Stored data
----------------------------------------

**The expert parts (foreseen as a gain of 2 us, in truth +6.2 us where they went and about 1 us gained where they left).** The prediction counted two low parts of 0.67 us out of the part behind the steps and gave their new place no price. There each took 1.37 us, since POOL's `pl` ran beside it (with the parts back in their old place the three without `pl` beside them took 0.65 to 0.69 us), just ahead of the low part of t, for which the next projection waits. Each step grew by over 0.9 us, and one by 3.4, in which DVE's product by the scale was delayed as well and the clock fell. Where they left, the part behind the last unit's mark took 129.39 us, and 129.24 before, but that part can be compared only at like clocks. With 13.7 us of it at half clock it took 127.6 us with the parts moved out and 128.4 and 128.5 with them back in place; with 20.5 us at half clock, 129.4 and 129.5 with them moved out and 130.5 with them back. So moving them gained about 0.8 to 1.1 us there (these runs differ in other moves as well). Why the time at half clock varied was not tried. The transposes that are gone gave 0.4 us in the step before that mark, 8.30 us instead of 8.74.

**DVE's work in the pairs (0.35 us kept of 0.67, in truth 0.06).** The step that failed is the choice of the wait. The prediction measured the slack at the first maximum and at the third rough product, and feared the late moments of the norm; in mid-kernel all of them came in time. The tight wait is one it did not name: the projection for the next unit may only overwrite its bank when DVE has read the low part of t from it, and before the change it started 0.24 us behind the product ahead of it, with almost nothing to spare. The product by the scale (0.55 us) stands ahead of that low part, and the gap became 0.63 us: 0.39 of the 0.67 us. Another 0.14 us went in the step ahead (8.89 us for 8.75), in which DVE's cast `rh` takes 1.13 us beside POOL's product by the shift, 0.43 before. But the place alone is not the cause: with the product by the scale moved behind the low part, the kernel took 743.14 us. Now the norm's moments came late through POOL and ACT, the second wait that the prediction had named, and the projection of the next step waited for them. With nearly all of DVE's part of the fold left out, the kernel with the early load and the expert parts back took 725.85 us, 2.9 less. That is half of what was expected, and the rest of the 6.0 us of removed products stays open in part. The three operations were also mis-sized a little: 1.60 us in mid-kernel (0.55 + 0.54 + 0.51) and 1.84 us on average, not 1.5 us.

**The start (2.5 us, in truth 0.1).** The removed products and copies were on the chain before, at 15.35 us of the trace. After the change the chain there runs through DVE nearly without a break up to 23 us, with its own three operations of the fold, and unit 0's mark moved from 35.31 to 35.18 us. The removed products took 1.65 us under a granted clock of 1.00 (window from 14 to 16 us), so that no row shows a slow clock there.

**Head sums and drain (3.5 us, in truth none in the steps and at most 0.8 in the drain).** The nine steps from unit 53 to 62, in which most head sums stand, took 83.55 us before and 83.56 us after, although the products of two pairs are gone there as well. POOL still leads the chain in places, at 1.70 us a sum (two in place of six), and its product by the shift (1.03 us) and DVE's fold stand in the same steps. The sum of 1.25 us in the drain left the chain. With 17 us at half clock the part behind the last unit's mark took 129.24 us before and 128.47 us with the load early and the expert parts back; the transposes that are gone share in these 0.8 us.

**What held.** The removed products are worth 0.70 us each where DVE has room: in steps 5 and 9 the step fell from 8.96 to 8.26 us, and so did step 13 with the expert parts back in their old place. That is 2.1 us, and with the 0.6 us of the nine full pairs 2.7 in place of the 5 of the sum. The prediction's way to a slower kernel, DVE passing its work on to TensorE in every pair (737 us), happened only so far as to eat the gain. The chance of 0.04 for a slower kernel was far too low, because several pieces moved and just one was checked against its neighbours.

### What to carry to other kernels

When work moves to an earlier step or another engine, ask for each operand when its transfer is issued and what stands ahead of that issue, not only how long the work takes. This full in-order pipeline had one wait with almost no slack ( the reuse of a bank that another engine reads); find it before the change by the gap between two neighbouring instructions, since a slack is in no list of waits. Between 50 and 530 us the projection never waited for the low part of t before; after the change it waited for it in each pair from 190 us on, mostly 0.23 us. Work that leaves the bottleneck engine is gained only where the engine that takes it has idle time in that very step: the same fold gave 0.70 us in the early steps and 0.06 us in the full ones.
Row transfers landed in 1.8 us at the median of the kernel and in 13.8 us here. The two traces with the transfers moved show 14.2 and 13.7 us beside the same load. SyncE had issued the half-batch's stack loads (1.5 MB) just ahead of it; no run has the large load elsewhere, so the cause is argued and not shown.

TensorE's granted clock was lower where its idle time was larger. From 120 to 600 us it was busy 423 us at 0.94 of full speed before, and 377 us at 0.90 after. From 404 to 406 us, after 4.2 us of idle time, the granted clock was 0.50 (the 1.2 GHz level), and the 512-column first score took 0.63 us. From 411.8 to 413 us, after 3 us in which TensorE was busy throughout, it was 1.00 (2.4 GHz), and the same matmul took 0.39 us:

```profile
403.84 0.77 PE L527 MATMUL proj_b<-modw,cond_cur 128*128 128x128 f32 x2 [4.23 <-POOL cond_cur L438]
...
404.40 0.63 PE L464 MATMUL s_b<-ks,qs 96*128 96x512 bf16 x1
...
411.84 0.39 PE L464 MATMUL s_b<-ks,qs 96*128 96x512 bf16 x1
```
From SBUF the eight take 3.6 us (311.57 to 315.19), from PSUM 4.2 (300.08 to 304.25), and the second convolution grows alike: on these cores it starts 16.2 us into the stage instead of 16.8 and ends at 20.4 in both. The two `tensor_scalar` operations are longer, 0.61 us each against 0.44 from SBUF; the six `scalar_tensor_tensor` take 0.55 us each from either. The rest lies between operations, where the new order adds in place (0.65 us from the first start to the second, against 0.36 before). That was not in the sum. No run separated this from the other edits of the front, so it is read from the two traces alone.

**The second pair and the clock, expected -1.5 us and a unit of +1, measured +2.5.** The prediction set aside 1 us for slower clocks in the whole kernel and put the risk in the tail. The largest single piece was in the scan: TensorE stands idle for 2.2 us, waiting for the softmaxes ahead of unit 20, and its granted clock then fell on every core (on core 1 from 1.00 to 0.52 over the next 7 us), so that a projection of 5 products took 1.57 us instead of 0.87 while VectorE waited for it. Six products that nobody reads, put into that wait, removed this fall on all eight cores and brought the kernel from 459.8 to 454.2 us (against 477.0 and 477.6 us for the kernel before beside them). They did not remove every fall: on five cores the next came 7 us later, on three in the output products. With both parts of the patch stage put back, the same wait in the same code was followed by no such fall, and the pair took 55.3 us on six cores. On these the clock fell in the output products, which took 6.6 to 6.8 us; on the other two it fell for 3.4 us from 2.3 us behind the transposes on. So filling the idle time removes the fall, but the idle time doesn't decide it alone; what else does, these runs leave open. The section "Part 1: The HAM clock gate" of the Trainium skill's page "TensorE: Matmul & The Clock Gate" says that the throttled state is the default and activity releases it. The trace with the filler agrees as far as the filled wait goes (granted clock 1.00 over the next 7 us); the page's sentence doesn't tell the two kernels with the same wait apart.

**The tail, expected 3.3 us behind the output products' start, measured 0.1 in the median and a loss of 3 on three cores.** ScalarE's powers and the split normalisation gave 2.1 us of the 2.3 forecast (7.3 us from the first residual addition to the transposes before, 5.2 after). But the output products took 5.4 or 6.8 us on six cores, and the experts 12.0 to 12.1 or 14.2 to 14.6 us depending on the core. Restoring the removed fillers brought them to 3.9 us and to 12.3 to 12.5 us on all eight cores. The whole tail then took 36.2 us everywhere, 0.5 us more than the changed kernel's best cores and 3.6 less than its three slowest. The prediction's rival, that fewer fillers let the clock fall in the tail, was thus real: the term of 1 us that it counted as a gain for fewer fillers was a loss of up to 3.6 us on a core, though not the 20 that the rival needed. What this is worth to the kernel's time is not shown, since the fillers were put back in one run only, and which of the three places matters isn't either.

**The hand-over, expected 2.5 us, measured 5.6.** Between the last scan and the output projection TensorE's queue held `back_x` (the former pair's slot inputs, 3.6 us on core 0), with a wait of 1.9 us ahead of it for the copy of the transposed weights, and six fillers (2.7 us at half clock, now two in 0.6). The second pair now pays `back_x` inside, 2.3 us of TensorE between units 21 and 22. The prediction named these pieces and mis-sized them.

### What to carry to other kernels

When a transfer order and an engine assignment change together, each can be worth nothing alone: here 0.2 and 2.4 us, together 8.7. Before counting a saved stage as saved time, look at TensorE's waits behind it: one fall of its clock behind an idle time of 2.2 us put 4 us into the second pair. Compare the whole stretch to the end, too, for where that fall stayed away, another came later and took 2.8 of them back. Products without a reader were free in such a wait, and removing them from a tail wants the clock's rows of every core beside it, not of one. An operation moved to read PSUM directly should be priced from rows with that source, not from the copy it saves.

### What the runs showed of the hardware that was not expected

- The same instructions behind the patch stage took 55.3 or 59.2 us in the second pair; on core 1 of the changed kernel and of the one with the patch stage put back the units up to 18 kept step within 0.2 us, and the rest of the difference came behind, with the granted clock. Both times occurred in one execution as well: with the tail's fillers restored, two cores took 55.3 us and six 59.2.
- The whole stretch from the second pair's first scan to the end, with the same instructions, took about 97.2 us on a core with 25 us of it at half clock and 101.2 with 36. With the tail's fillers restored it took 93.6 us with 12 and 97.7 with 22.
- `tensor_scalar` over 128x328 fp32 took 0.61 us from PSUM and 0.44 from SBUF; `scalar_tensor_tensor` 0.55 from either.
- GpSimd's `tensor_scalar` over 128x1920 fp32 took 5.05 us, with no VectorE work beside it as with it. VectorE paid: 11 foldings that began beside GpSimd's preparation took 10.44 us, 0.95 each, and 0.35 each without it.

----------------------------------------

Could you restate, word for word, the lines above from the one with "these 0.8 us." to the one with "Row transfers landed", both included?

**Head sums and drain (3.5 us, in truth none in the steps and at most 0.8 in the drain).** The nine steps from unit 53 to 62, in which most head sums stand, took 83.55 us before and 83.56 us after, although the products of two pairs are gone there as well. POOL still leads the chain in places, at 1.70 us a sum (two in place of six), and its product by the shift (1.03 us) and DVE's fold stand in the same steps. The sum of 1.25 us in the drain left the chain. With 17 us at half clock the part behind the last unit's mark took 129.24 us before and 128.47 us with the load early and the expert parts back; the transposes that are gone share in these 0.8 us.

**What held.** The removed products are worth 0.70 us each where DVE has room: in steps 5 and 9 the step fell from 8.96 to 8.26 us, and so did step 13 with the expert parts back in their old place. That is 2.1 us, and with the 0.6 us of the nine full pairs 2.7 in place of the 5 of the sum. The prediction's way to a slower kernel, DVE passing its work on to TensorE in every pair (737 us), happened only so far as to eat the gain. The chance of 0.04 for a slower kernel was far too low, because several pieces moved and just one was checked against its neighbours.

### What to carry to other kernels

When work moves to an earlier step or another engine, ask for each operand when its transfer is issued and what stands ahead of that issue, not only how long the work takes. This full in-order pipeline had one wait with almost no slack ( the reuse of a bank that another engine reads); find it before the change by the gap between two neighbouring instructions, since a slack is in no list of waits. Between 50 and 530 us the projection never waited for the low part of t before; after the change it waited for it in each pair from 190 us on, mostly 0.23 us. Work that leaves the bottleneck engine is gained only where the engine that takes it has idle time in that very step: the same fold gave 0.70 us in the early steps and 0.06 us in the full ones.
Row transfers landed in 1.8 us at the median of the kernel and in 13.8 us here. The two traces with the transfers moved show 14.2 and 13.7 us beside the same load. SyncE had issued the half-batch's stack loads (1.5 MB) just ahead of it; no run has the large load elsewhere, so the cause is argued and not shown.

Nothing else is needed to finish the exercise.